In March of this year, NVIDIA announced the Hopper H100 GPU as the successor to the Ampere A100. The hardware is geared towards data center applications and focuses on accelerating terabyte-scale workloads. For this, the component uses a new architecture with advanced mechanisms, such as the 4th generation of Tensor cores.
That’s what the company talked about at the conference Hot Chips 34 this Monday (22).
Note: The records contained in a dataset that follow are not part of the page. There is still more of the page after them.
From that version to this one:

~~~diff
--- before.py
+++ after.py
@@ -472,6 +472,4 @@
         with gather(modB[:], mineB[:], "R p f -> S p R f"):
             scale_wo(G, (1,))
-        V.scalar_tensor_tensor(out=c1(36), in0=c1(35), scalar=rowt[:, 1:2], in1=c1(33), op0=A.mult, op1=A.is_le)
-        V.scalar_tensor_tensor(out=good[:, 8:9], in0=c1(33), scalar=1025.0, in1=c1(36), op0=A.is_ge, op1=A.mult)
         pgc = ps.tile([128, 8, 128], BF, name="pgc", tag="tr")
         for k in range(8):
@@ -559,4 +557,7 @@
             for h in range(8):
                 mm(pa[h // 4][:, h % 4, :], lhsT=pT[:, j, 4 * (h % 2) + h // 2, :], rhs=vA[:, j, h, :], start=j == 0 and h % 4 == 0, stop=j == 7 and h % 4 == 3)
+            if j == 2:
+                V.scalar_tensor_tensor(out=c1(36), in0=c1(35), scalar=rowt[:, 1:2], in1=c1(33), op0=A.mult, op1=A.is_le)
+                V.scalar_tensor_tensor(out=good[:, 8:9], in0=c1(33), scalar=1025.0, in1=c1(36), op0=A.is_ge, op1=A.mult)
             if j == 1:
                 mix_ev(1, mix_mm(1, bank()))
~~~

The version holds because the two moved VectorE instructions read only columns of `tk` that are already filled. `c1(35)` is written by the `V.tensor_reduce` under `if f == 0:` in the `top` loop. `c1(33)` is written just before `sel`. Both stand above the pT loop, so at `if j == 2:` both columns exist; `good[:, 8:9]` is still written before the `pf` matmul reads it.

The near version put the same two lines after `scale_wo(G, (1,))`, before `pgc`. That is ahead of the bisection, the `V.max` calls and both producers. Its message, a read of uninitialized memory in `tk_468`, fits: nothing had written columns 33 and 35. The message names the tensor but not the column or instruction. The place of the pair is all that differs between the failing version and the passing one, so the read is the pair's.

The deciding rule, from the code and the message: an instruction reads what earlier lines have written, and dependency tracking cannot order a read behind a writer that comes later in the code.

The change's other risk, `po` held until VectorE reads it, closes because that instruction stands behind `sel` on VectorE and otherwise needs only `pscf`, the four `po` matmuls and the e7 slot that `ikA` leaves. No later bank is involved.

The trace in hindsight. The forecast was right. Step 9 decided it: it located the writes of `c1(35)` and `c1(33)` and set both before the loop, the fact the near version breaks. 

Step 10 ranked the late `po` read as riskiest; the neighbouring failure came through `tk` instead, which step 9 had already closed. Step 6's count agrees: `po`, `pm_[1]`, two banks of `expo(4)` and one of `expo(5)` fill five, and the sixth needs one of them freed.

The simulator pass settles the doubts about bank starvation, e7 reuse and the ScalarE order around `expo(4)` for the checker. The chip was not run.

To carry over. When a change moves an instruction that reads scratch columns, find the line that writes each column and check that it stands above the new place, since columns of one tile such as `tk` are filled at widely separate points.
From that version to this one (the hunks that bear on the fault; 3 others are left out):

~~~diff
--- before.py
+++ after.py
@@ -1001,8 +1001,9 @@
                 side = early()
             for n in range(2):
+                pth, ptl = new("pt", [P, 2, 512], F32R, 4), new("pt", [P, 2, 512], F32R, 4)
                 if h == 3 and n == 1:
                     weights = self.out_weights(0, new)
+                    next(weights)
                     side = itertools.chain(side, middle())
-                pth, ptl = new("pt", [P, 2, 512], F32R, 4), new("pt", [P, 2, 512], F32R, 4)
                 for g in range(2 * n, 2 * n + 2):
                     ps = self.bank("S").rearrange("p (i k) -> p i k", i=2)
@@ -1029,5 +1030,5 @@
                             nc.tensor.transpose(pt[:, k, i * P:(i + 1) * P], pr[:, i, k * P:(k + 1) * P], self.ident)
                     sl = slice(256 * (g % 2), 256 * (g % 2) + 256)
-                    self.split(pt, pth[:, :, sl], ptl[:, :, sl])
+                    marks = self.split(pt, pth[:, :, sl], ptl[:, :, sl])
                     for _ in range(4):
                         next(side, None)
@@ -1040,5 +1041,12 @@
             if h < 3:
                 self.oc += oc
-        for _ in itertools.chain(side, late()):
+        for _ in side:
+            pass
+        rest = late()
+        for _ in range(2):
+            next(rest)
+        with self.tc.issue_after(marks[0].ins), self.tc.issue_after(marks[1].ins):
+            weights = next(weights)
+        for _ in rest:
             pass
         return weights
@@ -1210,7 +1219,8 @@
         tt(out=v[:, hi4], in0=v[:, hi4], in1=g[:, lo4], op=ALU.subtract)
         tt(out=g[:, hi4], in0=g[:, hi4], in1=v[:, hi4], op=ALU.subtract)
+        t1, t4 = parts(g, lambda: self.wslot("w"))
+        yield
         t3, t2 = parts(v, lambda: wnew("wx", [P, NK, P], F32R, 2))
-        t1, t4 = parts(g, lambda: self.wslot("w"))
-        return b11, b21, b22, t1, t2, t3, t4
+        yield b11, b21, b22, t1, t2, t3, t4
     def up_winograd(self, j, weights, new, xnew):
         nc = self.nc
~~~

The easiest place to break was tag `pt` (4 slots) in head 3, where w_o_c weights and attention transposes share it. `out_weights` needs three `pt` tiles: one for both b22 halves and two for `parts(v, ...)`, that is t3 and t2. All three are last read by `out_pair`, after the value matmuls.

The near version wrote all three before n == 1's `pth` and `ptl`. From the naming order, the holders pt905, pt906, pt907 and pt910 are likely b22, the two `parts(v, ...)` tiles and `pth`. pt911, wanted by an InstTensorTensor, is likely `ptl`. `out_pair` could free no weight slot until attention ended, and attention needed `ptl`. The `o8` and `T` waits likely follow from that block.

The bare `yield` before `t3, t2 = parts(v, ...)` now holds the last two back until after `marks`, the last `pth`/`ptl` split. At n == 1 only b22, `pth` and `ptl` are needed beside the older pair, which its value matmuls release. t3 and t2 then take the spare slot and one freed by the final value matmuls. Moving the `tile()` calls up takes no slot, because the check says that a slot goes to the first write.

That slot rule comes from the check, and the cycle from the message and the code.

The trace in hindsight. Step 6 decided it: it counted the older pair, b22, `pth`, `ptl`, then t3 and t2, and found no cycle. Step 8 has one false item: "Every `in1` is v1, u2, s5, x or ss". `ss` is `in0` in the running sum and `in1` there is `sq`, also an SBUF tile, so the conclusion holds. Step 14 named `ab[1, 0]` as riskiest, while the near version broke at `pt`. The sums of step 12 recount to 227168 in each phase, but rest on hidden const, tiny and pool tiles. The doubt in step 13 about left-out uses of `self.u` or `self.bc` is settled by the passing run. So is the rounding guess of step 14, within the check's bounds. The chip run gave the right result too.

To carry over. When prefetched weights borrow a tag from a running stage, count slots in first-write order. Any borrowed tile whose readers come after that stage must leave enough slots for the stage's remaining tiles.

The “green team” detailed the evolution of the new graphics chip during the virtual event, noting that the Hopper H100 GPU is capable of delivering data transfer rates up to six times higher than the Ampere A100 GPU.
The H100 is produced using TSMC’s 4 nanometer (4N) process. This lithography opens the possibility for the GPU to work with 80 billion transistors, which optimize performance and efficiency. Another unique feature is the use of six layers of HBM3 RAM, such that they deliver up to twice the speed and capacity of up to 80 GB.
The platform has 8 clusters graphics processing cluster (Graphics Processing Cluster or GPC) that contain 9 clusters processing cluster (Texture Processing Cluster or TPC) — that is, it comprises a total of 72 TPCs. It is worth remembering that each TPC is composed of 2 stream multiprocessors (SMs), so the H100 has 144 SMs (18,432 CUDA).
This can be compared to the manufacturer’s current most advanced video card aimed at gamers. The GeForce RTX 3090 Ti, considered the most powerful in the world, is equipped with “only” 84 stream multiprocessors and are limited to the most affordable technologies, such as 4th generation PCI Express and 3rd generation Tensor cores.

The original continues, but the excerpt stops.